» DATA EXCERPTS
★ ★ ★ ★ ★ ★ ★
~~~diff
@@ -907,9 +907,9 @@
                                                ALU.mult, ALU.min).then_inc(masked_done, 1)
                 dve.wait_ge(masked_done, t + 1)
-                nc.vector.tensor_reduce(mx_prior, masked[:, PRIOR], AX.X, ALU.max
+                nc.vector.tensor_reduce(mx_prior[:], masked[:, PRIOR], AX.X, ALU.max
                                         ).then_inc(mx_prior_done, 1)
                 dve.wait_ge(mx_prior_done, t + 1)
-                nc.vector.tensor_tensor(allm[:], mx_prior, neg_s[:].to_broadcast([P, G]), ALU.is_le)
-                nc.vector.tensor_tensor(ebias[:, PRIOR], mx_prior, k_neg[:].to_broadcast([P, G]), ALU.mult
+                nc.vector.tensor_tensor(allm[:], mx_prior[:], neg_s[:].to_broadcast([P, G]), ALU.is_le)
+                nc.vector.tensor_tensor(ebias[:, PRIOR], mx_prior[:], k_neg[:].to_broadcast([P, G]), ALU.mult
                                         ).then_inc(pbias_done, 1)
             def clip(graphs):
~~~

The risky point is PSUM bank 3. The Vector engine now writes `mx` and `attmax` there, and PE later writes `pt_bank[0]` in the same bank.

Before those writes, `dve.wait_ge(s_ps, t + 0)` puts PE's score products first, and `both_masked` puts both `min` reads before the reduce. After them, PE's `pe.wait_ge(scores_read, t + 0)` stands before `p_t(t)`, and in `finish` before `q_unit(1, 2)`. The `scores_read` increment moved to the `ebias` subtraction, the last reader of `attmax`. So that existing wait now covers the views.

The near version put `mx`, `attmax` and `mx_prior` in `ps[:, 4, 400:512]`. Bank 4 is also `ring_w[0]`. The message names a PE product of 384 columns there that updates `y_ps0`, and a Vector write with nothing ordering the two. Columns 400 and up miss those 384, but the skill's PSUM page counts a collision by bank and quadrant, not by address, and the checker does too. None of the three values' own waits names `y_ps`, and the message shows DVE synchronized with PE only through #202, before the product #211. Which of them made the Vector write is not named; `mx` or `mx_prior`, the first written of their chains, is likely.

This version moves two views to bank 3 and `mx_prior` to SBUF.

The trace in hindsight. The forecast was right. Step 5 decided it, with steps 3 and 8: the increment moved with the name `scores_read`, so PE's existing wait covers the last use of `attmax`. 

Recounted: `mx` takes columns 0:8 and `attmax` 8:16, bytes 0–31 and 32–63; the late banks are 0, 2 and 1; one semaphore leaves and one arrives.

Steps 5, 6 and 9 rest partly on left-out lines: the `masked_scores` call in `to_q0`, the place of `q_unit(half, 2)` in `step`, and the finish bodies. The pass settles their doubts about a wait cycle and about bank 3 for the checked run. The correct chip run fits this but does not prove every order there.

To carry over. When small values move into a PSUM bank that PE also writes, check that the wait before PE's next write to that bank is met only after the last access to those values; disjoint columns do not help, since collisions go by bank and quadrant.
★ ★ ★ ★ ★ ★ ★
» PROBLEM
Begin at the first line of the records above and restate each line word for word, stopping after the line with "The risky point".

» RESULT FOR THIS TASK
~~~diff
@@ -907,9 +907,9 @@
                                                ALU.mult, ALU.min).then_inc(masked_done, 1)
                 dve.wait_ge(masked_done, t + 1)
-                nc.vector.tensor_reduce(mx_prior, masked[:, PRIOR], AX.X, ALU.max
+                nc.vector.tensor_reduce(mx_prior[:], masked[:, PRIOR], AX.X, ALU.max
                                         ).then_inc(mx_prior_done, 1)
                 dve.wait_ge(mx_prior_done, t + 1)
-                nc.vector.tensor_tensor(allm[:], mx_prior, neg_s[:].to_broadcast([P, G]), ALU.is_le)
-                nc.vector.tensor_tensor(ebias[:, PRIOR], mx_prior, k_neg[:].to_broadcast([P, G]), ALU.mult
+                nc.vector.tensor_tensor(allm[:], mx_prior[:], neg_s[:].to_broadcast([P, G]), ALU.is_le)
+                nc.vector.tensor_tensor(ebias[:, PRIOR], mx_prior[:], k_neg[:].to_broadcast([P, G]), ALU.mult
                                         ).then_inc(pbias_done, 1)
             def clip(graphs):
~~~

The risky point is PSUM bank 3. The Vector engine now writes `mx` and `attmax` there, and PE later writes `pt_bank[0]` in the same bank.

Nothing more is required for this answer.